Locked out

Note to self: you MUST go TODAY and have another front-door key made. Maybe two, possibly three. Really, go now!

I had the honour of attending an award ceremony for my organization yesterday. Last year I was part of a team that received our department’s highest employee honour, and there was a lovely little ceremony and cocktail reception. I left the reception to catch my bus home only a little bit later than normal, but it was only when I stepped out of the National Arts Centre and into the cold damp of a November afternoon that I realized I had to pee.

I’m thirteen weeks pregnant now; I should know better than to leave anywhere without peeing first.

But luckily for me, my bus was right there, so I hopped on and crossed my legs and tried to think dry thoughts for the 30 minute ride home. And since I had the latest James Patterson novel to pass the time, I was distracted enough that I made it all the way home without incident.
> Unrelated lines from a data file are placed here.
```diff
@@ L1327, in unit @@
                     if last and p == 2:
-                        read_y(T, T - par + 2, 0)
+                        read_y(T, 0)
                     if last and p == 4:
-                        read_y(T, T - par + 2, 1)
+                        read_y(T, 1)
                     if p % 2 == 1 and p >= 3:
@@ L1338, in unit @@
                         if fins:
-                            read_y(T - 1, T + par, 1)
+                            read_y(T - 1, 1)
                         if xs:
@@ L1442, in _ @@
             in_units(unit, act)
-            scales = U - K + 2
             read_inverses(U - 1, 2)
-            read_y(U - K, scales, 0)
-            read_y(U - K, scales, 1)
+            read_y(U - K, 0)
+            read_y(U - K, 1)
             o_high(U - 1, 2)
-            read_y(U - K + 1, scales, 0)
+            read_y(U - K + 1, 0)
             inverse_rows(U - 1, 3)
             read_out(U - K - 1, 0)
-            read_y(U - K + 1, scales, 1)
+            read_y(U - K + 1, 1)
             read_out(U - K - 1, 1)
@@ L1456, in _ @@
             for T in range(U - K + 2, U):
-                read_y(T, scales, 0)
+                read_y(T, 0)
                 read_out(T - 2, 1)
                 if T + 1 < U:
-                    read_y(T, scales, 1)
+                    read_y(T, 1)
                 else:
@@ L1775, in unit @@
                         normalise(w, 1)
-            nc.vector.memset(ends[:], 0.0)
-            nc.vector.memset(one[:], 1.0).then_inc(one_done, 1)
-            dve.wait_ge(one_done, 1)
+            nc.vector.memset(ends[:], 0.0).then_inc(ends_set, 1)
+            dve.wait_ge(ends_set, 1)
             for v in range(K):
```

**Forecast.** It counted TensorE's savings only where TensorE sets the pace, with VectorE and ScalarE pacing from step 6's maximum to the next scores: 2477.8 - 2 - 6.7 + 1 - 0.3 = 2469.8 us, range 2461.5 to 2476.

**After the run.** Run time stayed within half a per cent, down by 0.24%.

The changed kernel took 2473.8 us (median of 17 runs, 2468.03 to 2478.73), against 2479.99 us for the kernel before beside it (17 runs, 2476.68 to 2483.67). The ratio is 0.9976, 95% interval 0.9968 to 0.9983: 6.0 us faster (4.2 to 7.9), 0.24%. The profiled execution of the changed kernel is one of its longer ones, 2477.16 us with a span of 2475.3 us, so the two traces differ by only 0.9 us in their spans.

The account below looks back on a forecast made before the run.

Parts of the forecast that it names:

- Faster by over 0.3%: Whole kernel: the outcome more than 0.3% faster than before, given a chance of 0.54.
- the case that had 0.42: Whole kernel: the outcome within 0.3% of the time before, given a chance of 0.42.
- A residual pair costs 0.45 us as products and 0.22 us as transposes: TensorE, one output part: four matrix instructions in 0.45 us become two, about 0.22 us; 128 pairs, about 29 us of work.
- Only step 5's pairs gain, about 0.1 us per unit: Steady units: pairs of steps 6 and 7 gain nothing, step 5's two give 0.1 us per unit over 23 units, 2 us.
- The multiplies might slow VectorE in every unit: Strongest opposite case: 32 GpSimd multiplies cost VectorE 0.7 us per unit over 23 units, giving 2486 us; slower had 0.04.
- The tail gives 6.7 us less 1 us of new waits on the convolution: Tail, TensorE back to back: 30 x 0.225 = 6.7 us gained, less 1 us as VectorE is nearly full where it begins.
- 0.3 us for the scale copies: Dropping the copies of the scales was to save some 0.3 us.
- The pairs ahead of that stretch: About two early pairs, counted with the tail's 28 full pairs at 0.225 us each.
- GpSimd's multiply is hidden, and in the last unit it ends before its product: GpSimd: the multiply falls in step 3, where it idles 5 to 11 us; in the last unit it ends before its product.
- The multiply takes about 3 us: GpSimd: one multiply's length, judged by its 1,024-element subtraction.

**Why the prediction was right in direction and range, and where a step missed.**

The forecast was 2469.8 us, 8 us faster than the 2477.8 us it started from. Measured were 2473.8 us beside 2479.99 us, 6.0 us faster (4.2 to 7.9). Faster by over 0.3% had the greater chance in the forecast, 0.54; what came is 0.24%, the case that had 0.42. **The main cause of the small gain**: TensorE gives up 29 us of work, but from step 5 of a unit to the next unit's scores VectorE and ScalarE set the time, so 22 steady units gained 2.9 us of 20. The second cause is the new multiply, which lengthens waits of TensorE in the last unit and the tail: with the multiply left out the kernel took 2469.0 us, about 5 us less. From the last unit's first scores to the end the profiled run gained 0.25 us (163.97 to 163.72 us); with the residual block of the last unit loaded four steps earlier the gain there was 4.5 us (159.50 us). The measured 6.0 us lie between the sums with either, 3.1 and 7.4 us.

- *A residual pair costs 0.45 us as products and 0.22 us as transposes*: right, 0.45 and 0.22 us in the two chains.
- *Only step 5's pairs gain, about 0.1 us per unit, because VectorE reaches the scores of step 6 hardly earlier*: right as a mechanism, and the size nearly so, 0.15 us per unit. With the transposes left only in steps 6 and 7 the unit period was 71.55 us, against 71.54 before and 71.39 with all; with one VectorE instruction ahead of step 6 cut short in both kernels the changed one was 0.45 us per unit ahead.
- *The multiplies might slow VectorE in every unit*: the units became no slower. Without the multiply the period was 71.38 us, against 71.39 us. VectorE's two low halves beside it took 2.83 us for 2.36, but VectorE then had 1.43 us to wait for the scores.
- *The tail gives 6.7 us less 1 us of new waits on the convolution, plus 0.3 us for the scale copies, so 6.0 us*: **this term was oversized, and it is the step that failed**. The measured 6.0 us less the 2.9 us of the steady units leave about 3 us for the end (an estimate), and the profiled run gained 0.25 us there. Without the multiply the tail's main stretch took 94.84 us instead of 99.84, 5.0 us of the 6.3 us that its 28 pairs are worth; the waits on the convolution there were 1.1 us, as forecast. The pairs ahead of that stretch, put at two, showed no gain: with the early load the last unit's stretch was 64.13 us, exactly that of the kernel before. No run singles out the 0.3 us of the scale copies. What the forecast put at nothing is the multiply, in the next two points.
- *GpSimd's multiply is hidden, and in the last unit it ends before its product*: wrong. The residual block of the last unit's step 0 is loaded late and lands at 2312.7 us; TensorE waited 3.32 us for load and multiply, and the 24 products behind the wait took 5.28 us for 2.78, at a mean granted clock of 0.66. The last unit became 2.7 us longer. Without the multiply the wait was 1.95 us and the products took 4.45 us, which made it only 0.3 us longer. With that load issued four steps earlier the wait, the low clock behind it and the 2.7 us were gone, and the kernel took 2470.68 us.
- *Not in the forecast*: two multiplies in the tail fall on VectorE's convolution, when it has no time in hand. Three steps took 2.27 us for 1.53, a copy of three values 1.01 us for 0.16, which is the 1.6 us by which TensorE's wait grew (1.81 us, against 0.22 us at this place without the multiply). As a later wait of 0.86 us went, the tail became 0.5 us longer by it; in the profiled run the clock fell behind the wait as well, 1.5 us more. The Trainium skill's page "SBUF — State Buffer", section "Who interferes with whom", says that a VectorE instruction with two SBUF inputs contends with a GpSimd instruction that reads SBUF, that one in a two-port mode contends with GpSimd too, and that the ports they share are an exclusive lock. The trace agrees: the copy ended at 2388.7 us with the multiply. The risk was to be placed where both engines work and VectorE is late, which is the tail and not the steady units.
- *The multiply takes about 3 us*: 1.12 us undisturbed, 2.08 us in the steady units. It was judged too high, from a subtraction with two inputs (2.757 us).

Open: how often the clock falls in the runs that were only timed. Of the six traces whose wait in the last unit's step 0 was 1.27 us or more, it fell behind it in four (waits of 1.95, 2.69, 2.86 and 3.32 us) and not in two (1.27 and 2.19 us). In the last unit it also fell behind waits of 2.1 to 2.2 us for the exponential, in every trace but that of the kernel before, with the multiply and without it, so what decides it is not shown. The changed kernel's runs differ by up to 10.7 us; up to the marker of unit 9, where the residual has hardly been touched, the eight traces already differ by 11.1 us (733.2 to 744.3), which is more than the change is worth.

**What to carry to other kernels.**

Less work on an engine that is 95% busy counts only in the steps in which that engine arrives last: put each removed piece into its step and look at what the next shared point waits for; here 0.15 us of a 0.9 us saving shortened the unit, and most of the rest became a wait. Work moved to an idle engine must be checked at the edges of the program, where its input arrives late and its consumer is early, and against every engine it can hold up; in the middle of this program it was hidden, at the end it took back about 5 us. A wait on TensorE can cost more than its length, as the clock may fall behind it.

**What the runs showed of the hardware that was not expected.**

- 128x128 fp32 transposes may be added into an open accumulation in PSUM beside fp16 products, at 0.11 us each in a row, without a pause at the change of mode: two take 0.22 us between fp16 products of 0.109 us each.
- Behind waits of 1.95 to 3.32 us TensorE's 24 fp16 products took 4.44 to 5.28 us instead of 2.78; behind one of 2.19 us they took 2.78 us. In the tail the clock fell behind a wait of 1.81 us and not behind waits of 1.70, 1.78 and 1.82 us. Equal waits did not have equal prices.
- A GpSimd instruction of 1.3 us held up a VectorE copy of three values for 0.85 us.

I was walking toward the house from the bus stop, my shoulders huddled against the wind and thinking about how pleased I was with myself to have had the foresight to wear my winter coat this morning. In a rush, my self-satisfaction turned to dismay as my brain followed that track: I am wearing my winter coat today. Yesterday, when I went to the grocery store, I was wearing my light coat. When I left the house today, I completely forgot to grab my keys out of the pocket of my jacket. I have no keys. Beloved and the boys will not be home for another half hour at least.

I’m locked out of the house – and I have to pee.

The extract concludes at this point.